Нет. Стоп. Не «всем». Она была женщиной, которую я не видел восемь лет, которая ушла, правильно сделала, и которая сейчас стоит на моём карьере с молотком на поясе и не знает, кто я.
Потому что я изменился.
Восемь лет назад я весил сто пять, нос был сломан дважды, и я умел улыбаться. Сейчас сто двадцать восемь, нос кривой, с горбиной, смещённый вправо, и когда последний раз улыбался, не помню.
Тот Стёпа Громов умер на зоне. Этот Степан Михалыч Ковш родился из камня. И он молчит.
— Степан Михайлович Громов, — я протянул руку. — Директор.
Голос не дрогнул. Я хорошо держу голос. Четыре года зоны приучили: дрогнул, показал слабину, получил в морду.
— Маргарита Олеговна Зайцева, — она пожала мне руку. — Геолог.
Моя ладонь накрыла её руку целиком. Как крышка накрывает банку. Её пальцы были крепкие, сухие, с короткими ногтями. Полевые руки. Не маникюр, не крем, а камень, грунт, ветер.
Она не вздрогнула. Обычно вздрагивают, когда я жму руку. Инстинкт: такая лапа может сломать кисть, если сожмёт. Я не сжимаю. Но они этого не знают.
Рита не вздрогнула. Пожала. Отпустила.
— Когда приступать?
— Сейчас.
И всё. Ни «расскажите о предприятии», ни «какие условия», ни «где тут туалет». Два слова на двоих. Нормальный разговор.
Она не узнала меня.
Я это понял сразу. В карих зрачках не мелькнуло ни тени узнавания. Для неё я был чужой мужик, огромный, с кривым носом, с руками-лопатами, в грязной спецовке. Степан Михайлович Громов, директор карьера. Не Стёпа, который целовал ей родинку на продавленном диване.
И это правильно. Так и должно быть.
Я отвернулся и пошёл к бытовке. Каждый шаг двести кило давления на щебень: я плюс берцы плюс термос плюс камни в карманах. Щебень хрустел.
— Бурый!
Толя вынырнул из-за вагончика с каской-чайником в руке.
— Тут, Степан Михалыч!
— Покажешь ей карьер. Всё покажешь. Ничего не прячь.
Бурый уставился на Риту. Рита уставилась на Бурого. Бурый перевёл взгляд на меня.
— Степан Михалыч... а это... геолог или гинеколог?
— Геолог, Толя. Камни. Породы. Взрывы. Не то, о чём ты думаешь.

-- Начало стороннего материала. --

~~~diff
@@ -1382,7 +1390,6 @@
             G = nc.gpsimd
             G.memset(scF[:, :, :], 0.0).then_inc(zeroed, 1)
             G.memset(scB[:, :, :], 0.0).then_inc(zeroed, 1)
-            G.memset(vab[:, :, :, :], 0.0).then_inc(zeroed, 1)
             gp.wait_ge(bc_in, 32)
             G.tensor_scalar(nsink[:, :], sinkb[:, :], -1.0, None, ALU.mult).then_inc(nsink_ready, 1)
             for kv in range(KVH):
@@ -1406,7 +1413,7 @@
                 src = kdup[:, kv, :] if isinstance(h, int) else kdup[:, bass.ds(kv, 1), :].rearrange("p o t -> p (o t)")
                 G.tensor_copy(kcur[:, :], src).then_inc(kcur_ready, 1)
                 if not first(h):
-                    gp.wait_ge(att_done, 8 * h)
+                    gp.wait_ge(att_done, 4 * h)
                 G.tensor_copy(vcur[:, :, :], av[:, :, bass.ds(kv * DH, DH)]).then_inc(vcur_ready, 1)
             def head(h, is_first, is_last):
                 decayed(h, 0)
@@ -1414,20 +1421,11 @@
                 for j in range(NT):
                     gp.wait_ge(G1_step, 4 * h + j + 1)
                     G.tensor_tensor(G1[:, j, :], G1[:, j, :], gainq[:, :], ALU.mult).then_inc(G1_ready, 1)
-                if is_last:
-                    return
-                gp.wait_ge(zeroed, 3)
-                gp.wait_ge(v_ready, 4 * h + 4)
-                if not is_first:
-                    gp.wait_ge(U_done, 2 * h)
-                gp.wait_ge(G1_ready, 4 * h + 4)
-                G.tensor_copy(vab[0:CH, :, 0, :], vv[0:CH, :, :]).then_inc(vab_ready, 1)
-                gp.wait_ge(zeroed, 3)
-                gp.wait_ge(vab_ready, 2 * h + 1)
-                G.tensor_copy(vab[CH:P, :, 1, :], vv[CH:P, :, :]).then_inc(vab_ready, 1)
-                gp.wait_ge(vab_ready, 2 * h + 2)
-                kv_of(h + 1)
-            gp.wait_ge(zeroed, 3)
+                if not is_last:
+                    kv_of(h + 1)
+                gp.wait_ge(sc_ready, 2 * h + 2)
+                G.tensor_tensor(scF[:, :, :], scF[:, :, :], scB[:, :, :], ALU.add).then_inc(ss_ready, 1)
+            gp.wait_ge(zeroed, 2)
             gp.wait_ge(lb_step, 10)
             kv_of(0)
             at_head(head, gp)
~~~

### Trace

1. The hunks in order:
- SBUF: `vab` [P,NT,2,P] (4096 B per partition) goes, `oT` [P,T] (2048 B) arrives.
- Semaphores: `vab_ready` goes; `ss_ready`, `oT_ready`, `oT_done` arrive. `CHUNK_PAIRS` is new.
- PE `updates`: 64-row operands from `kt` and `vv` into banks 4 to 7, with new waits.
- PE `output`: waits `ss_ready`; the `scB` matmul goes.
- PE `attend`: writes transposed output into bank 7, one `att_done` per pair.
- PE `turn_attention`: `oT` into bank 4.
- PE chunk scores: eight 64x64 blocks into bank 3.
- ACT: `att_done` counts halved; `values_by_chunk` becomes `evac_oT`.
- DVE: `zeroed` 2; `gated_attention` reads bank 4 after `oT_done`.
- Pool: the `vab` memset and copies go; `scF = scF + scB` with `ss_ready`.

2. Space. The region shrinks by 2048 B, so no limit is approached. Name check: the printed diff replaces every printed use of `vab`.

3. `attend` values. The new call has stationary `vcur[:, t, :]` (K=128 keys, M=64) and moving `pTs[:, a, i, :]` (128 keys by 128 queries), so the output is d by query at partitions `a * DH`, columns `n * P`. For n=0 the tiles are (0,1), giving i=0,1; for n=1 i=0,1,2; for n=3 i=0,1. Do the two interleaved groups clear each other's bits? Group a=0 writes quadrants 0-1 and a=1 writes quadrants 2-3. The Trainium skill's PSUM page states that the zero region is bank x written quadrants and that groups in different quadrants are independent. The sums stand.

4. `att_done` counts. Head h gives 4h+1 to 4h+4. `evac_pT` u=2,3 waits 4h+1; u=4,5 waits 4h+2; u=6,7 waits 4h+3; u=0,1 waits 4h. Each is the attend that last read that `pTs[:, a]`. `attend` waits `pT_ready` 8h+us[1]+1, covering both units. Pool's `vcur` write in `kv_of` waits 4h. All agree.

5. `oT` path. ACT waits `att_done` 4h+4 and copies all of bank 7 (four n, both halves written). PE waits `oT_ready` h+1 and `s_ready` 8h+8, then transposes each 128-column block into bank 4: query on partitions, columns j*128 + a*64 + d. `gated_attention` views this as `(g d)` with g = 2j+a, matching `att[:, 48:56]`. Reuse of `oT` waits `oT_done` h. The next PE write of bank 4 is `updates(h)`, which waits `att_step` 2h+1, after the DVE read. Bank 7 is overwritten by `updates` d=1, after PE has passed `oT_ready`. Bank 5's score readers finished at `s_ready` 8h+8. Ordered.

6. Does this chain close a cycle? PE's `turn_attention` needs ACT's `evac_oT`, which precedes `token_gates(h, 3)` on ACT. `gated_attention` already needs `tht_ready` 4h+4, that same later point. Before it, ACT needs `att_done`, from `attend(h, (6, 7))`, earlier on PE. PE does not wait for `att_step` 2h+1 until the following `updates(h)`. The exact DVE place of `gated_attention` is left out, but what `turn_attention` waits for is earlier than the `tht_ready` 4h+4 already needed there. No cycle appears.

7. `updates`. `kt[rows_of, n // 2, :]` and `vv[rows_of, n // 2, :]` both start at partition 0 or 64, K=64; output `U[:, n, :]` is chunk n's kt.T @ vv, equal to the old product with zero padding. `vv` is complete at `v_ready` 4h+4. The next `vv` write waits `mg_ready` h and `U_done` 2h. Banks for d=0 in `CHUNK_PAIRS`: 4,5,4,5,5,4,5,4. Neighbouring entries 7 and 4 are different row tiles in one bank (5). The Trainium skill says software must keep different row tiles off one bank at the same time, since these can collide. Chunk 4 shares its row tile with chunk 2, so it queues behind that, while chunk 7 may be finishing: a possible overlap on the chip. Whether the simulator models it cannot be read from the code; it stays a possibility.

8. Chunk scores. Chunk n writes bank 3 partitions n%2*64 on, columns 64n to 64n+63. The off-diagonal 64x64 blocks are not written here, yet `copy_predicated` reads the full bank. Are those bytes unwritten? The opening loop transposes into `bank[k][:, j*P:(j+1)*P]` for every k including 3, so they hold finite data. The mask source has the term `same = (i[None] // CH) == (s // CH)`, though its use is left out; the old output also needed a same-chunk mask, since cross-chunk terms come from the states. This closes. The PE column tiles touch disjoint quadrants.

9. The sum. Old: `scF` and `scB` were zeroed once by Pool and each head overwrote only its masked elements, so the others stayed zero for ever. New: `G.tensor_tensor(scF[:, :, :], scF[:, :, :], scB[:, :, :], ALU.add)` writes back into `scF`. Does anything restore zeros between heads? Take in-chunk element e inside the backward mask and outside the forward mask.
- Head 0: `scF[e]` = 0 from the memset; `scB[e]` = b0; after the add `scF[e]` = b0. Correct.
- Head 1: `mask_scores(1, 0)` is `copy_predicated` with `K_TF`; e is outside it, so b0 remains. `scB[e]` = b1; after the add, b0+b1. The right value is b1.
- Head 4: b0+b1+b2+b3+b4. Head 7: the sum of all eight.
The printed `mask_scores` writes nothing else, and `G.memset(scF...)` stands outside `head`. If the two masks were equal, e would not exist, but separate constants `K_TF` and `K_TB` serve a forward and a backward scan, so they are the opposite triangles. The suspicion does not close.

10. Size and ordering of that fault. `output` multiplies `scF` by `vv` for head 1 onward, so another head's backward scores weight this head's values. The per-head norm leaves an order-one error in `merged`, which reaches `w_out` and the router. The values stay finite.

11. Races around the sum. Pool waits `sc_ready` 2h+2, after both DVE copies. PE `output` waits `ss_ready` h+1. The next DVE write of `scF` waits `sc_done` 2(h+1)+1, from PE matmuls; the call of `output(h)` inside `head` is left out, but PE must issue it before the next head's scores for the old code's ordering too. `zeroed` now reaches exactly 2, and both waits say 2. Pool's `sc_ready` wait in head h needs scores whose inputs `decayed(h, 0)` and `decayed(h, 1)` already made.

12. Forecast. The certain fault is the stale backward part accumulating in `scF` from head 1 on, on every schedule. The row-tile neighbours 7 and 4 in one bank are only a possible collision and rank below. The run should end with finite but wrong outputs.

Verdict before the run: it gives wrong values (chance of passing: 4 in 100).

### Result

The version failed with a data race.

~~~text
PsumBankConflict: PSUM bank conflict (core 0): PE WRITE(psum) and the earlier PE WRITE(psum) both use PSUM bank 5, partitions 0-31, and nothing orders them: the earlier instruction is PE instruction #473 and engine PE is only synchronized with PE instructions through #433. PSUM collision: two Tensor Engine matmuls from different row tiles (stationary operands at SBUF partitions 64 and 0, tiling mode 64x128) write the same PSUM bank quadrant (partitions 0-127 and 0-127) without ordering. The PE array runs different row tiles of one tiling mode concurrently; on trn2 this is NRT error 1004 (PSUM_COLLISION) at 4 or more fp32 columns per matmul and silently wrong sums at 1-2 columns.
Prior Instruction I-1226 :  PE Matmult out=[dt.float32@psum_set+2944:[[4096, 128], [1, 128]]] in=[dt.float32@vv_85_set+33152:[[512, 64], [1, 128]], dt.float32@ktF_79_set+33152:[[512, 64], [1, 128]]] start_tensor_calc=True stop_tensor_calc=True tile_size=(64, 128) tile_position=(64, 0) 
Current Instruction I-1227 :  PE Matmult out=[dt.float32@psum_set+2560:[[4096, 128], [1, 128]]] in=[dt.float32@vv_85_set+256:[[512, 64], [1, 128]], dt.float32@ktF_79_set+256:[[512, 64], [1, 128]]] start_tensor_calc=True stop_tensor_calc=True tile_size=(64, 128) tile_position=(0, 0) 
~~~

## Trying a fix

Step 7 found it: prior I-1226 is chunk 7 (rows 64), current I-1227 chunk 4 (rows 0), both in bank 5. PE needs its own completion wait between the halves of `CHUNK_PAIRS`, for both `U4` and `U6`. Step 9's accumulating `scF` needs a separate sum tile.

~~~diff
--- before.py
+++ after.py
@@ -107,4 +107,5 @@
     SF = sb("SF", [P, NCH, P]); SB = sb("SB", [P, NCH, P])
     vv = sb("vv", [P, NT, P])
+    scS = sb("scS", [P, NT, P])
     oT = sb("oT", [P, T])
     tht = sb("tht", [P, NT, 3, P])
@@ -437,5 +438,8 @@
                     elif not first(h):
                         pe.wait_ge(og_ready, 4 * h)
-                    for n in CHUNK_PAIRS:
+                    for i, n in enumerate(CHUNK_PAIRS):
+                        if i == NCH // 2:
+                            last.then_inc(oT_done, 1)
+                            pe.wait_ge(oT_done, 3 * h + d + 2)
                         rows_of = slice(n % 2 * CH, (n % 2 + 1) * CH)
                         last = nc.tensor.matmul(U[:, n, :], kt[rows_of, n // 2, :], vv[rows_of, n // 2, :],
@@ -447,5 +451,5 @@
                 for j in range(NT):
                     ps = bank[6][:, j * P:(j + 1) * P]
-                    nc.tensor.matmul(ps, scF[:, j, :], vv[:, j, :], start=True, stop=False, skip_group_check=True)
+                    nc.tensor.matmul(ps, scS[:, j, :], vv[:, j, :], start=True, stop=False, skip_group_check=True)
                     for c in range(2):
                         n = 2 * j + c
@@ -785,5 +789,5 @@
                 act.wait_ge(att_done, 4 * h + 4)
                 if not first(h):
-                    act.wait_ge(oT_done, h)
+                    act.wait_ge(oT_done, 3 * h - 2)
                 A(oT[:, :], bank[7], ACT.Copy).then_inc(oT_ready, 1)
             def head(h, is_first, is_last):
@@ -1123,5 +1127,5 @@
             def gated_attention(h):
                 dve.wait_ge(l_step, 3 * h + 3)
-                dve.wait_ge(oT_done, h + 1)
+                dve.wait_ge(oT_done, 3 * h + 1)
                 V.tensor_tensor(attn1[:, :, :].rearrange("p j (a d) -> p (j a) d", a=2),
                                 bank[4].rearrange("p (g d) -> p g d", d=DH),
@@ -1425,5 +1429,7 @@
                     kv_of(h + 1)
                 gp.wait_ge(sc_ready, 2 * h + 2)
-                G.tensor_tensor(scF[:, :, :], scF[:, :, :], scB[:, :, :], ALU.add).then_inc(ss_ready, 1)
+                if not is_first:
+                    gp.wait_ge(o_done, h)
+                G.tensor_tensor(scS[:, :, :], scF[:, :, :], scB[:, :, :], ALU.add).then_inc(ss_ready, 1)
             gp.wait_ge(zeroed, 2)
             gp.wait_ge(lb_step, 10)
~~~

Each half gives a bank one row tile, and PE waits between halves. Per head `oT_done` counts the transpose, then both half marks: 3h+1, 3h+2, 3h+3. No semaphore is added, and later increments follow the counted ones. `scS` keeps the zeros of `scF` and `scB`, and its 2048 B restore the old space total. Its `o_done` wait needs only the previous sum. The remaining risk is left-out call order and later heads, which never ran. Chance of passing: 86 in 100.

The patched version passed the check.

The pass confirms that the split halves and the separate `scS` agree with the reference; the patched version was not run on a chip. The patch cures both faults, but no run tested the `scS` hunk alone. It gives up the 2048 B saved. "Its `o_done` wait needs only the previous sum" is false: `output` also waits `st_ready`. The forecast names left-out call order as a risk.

— А, ну камни, — Бурый кивнул, и золотые зубы блеснули в утреннем свете. — Пойдёмте, Маргарит Олеговна. Тут у нас, значит, горизонты, четыре штуки...
— Пять, — Рита даже не обернулась. — Пять горизонтов. Я видела сверху. Четвёртый и пятый активные, первые три отработанные.
Бурый закрыл рот. Открыл. Закрыл снова.
— Дык... ну да. Пять. Это я... маленько перепутал.
Я смотрел, как они уходили по серпантину вниз. Рита шла быстро, уверенно, молоток покачивался на поясе, и она на ходу доставала из кармана блокнот. Бурый семенил рядом, размахивая руками.
Я достал кварц. Сжал. Розовый, гладкий, без граней. Восемь лет в кармане.
Зайцева. Маргарита Олеговна. Геолог. Красный диплом. Магнитогорск.
Моя Рита.
Не моя. Восемь лет не моя. Может, ничья. А может, чья-то. Кольца на пальце не было, я заметил. Привычка: первое, на что смотрю у женщин, это руки. Не грудь, не ноги. Руки. На зоне научился: руки говорят больше, чем лицо.
Кольца нет. Ногти короткие. Мозоль на указательном пальце правой руки от молотка.
Я убрал кварц и пошёл в диспетчерскую. Работа. Карьер. Камень. Не думать. Не вспоминать.
Два часа они ходили по горизонтам. Я видел сверху: маленькая фигура в куртке и высокая жилистая фигура Бурого, и они то спускались к буровым, то поднимались на отвалы, и Рита стучала молотком по породе. Я слышал этот звук даже на кромке, звонкий, резкий, точный. Геолог определяет породу по звуку. Гранит звенит. Известняк глухой. Кварцит даёт тонкий, стеклянный удар.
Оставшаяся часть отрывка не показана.